FIG. 6 is a flow diagram illustrating an example of a process 600 for providing pain relief and skin protection, in accordance with various aspects of the present disclosure. The process 600 may be used in conjunction with a sealed aerosol container having a composition that includes benzocaine in an amount of about 1 to 10%, a skin protectant in an amount of about 1 to 25%, a carrier, and a propellant. The container may further include a spray assembly configured to dispense the composition as a mist. The process 600 may be performed by a user, such as a human. As shown in the example of FIG. 6, the process 600 begins at block 602, wherein the user positions the container in an orientation suitable for application. The spray assembly is capable of dispensing even when the container is held upside-down. At block 604 the user actuates the spray assembly by pressing an actuator to unseat a valve from its closed position, thereby releasing the composition into a fluid path within the actuator. At block 606, the container dispenses the composition as a fine mist through an aperture in an insert. The propellant may rapidly evaporate to create a cooling sensation. The mist dispended from the container may be applied directly to the desired area of skin, which in certain embodiments includes the perineal region, to provide localized analgesia and skin protection. At block 608, the user allows the deposited formulation to adhere to the skin surface. The benzocaine provides temporary pain relief while the skin protectant promotes healing and maintains hydration

As used herein, the term “determining” encompasses a wide variety of actions. For example, “determining” may include calculating, computing, processing, deriving, investigating, looking up (e.g., looking up in a table, a database, or another data structure), ascertaining and the like. Additionally, “determining” may include receiving (e.g., receiving information), accessing (e.g., accessing data in a memory) and the like. Furthermore, “determining” may include resolving, selecting, choosing, establishing, and the like.

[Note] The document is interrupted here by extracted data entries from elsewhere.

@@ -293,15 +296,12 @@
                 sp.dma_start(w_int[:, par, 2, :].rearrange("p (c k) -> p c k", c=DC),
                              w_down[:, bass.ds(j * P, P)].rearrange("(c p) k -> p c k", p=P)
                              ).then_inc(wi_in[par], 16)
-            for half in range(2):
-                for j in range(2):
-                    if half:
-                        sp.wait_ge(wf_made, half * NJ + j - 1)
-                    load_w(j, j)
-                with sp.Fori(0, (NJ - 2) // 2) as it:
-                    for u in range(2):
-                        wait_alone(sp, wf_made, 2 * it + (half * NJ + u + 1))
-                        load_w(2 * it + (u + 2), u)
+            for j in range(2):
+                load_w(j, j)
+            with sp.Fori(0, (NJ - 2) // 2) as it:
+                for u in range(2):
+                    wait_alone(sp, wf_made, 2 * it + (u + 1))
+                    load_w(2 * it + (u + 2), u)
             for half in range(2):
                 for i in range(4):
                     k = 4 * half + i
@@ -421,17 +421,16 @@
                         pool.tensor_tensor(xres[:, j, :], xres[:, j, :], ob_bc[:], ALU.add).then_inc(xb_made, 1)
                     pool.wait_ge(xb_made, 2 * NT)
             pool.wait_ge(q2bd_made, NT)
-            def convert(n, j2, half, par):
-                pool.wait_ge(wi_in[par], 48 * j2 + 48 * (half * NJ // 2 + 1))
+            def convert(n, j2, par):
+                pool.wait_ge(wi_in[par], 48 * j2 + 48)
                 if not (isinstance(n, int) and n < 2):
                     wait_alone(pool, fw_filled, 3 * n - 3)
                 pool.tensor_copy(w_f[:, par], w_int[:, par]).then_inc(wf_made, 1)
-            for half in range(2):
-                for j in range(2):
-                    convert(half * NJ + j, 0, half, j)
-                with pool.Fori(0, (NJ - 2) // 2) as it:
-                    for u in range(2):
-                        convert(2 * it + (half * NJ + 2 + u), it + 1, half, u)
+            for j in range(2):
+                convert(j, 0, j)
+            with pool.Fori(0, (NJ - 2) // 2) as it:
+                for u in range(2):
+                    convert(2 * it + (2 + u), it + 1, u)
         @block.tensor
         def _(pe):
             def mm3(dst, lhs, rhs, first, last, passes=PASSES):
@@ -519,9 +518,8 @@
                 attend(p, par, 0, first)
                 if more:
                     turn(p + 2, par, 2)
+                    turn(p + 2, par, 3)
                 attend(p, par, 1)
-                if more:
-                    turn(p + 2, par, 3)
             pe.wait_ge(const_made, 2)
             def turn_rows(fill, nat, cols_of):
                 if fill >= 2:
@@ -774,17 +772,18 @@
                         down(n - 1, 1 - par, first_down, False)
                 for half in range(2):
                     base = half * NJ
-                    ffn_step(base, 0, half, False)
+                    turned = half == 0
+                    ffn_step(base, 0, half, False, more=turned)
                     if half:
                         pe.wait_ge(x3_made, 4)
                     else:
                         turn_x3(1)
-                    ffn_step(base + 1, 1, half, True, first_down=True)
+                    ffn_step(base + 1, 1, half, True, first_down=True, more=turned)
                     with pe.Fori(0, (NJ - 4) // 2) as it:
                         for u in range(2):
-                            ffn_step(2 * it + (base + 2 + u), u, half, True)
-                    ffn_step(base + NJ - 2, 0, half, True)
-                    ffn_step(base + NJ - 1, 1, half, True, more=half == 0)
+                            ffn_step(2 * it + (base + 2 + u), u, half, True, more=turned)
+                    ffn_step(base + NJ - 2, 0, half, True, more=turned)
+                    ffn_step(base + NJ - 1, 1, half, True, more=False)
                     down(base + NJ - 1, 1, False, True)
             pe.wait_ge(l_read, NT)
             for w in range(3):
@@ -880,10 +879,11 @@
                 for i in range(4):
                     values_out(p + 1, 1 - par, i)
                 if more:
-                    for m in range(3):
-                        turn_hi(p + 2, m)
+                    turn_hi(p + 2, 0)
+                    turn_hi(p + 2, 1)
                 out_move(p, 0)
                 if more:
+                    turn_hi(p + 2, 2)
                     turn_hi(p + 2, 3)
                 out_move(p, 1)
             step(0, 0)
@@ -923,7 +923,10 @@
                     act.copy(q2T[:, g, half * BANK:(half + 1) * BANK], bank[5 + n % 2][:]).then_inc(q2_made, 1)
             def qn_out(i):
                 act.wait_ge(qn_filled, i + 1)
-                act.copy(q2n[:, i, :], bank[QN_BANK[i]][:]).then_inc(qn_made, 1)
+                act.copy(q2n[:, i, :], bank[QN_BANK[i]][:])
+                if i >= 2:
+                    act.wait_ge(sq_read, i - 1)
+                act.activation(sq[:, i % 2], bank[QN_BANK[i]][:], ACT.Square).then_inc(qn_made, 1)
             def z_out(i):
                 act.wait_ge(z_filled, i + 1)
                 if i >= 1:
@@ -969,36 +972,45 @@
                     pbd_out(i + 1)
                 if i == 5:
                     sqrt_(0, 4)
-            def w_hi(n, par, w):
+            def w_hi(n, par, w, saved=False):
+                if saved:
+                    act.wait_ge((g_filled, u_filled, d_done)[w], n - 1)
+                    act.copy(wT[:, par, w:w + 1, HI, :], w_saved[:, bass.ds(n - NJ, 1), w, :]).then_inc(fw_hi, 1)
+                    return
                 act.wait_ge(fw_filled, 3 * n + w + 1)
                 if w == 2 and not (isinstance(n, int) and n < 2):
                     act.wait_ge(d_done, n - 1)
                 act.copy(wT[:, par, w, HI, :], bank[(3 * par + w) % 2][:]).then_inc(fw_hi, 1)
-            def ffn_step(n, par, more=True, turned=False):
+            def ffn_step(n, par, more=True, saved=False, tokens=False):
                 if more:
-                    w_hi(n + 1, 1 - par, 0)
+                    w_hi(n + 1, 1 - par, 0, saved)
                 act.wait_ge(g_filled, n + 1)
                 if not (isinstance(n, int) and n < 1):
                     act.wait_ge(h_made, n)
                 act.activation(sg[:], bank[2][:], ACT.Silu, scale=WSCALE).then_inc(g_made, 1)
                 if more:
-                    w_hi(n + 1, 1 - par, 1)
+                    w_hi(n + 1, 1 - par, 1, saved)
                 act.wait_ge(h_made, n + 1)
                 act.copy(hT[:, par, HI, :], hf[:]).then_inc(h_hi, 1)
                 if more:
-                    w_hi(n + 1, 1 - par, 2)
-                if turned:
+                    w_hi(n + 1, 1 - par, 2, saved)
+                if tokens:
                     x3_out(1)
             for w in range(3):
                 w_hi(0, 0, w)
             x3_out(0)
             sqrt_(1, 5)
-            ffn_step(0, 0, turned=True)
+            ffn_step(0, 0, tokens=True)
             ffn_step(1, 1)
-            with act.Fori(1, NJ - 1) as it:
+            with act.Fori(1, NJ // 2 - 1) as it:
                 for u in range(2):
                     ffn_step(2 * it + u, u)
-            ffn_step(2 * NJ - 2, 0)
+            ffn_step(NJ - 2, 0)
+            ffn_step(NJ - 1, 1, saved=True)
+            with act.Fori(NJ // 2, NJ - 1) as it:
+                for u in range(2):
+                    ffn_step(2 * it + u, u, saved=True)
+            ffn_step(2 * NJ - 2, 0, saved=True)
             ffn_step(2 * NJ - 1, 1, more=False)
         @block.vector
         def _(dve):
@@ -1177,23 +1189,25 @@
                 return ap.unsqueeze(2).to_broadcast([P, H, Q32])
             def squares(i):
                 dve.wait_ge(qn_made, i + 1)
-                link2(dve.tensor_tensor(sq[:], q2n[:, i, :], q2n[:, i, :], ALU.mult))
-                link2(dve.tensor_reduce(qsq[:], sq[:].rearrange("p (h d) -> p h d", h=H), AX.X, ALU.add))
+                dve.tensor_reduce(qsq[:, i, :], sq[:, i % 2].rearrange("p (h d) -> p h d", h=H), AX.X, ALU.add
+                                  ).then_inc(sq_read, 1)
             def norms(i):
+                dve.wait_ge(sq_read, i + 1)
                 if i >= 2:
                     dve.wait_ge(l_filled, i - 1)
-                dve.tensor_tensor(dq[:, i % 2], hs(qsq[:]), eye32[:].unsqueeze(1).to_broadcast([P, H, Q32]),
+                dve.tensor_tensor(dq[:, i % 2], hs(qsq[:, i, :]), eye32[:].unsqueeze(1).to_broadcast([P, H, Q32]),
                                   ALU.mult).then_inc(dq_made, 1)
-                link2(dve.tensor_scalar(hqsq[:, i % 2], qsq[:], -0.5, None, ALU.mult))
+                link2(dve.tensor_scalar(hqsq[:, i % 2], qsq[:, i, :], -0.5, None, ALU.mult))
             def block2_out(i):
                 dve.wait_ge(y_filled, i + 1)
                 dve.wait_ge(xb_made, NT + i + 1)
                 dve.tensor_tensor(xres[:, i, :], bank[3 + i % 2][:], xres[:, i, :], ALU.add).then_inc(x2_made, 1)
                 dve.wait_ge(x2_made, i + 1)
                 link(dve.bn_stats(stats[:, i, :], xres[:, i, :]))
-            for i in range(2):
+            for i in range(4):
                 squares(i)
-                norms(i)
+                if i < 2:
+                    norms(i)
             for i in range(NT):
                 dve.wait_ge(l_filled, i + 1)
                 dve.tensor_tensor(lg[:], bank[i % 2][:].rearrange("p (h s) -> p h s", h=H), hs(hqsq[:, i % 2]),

As used herein, a phrase referring to “at least one of” a list of items refers to any combination of those items, including single members. As an example, “at least one of: a, b, or c” is intended to cover: a, b, c, a-b, a-c, b-c, and a-b-c.

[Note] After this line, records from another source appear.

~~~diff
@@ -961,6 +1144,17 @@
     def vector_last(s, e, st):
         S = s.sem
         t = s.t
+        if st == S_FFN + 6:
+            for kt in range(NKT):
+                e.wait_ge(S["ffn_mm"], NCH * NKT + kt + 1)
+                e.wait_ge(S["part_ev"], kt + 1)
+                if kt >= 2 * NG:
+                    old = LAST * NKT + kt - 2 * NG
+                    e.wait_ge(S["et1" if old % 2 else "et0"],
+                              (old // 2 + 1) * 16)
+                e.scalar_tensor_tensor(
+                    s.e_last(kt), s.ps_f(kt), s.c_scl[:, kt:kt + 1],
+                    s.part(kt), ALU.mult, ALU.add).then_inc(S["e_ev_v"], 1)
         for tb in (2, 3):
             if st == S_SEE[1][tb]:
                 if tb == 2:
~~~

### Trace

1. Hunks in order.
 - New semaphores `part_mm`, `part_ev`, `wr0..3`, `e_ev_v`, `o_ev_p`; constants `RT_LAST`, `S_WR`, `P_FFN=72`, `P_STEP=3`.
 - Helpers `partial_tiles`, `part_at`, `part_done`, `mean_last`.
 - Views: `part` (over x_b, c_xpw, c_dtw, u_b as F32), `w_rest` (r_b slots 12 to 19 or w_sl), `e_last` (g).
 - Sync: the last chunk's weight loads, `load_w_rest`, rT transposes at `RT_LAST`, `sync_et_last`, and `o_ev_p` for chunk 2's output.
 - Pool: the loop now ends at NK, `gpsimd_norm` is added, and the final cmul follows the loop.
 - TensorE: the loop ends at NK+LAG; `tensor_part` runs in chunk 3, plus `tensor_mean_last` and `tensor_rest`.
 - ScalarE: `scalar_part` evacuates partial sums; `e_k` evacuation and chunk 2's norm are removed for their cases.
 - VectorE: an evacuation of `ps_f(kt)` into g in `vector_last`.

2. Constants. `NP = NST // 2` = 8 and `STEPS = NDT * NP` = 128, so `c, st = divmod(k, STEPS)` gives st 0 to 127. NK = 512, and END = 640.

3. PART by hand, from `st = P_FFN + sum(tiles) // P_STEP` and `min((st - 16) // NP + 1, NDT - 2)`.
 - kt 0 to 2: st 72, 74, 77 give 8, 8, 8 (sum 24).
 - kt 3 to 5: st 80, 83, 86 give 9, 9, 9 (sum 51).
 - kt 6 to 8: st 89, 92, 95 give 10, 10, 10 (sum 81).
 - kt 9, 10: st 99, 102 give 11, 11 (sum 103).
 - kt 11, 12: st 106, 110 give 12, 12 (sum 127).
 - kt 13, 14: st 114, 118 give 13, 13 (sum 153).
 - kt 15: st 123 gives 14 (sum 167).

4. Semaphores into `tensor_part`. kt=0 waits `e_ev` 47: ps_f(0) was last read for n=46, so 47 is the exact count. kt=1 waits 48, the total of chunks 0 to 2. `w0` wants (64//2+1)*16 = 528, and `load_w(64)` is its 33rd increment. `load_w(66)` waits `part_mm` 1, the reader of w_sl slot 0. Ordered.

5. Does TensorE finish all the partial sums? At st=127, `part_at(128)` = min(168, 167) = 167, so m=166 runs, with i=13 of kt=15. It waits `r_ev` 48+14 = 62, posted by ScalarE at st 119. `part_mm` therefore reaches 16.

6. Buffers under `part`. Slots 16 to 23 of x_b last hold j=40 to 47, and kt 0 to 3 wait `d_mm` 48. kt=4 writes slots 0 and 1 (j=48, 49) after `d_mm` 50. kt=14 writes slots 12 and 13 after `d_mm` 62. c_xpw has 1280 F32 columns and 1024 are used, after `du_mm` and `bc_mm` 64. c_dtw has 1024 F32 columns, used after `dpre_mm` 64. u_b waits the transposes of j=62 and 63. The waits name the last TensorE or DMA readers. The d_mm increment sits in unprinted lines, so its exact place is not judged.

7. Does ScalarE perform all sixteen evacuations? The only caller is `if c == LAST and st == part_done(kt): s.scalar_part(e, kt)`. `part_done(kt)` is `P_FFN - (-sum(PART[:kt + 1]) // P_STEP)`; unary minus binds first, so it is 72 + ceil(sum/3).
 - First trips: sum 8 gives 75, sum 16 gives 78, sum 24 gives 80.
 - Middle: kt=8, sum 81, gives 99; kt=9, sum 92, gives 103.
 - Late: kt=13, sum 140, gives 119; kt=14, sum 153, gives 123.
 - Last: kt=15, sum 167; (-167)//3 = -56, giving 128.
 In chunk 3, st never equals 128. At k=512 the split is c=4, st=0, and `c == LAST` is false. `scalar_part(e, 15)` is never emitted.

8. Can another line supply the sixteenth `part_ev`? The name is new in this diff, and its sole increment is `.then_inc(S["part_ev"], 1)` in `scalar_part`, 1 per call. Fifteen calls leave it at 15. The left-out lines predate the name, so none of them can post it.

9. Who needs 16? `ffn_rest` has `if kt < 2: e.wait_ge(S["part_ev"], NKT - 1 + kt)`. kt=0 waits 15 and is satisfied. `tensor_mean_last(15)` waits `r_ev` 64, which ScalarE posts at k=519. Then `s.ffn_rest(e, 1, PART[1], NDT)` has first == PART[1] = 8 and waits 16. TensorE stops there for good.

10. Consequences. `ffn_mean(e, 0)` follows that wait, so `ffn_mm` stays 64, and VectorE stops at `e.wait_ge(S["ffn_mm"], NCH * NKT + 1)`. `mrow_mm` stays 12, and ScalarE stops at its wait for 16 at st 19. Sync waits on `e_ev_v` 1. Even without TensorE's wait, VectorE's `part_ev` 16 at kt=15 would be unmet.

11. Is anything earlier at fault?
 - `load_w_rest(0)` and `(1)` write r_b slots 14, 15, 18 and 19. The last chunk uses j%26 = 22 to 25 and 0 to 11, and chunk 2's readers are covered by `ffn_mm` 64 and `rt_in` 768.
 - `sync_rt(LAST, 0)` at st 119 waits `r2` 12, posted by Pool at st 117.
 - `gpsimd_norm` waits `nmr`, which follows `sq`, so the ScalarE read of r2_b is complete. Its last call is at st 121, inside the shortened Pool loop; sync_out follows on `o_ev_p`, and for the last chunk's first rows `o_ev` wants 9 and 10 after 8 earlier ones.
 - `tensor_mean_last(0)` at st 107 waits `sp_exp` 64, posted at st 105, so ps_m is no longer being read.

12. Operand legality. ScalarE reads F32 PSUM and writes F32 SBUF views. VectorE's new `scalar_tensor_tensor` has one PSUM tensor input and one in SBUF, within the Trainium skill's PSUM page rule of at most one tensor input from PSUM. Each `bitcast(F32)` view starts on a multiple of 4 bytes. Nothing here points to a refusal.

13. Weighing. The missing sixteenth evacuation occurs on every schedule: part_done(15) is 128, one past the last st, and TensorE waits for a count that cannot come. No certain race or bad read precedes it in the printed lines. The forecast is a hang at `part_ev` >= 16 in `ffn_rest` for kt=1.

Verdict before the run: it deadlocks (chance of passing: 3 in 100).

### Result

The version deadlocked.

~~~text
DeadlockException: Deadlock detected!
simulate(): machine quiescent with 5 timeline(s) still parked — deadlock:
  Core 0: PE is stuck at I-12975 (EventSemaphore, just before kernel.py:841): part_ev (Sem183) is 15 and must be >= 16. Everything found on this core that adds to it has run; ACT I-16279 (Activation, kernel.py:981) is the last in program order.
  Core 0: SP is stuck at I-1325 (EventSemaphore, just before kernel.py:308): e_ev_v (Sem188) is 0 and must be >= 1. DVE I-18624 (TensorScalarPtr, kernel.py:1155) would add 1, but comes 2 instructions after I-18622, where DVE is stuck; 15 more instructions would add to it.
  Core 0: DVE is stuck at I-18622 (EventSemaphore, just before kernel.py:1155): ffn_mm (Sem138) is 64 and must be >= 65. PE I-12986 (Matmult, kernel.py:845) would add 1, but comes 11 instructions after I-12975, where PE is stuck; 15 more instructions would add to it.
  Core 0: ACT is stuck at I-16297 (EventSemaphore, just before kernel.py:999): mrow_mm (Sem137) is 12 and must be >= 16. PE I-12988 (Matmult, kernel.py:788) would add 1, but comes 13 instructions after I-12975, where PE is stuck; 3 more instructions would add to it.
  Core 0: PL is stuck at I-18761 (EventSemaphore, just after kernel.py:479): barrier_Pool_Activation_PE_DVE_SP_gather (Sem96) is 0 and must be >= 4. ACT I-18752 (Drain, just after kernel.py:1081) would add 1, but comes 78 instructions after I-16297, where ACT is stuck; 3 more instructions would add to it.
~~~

The methods disclosed herein comprise one or more steps or actions for achieving the described method. The method steps and/or actions may be interchanged with one another without departing from the scope of the claims. In other words, unless a specific order of steps or actions is specified, the order and/or use of specific steps and/or actions may be modified without departing from the scope of the claims.

It is to be understood that the claims are not limited to the precise configuration and components illustrated above. Various modifications, changes, and variations may be made in the arrangement, operation, and details of the methods and apparatus described above without departing from the scope of the claims.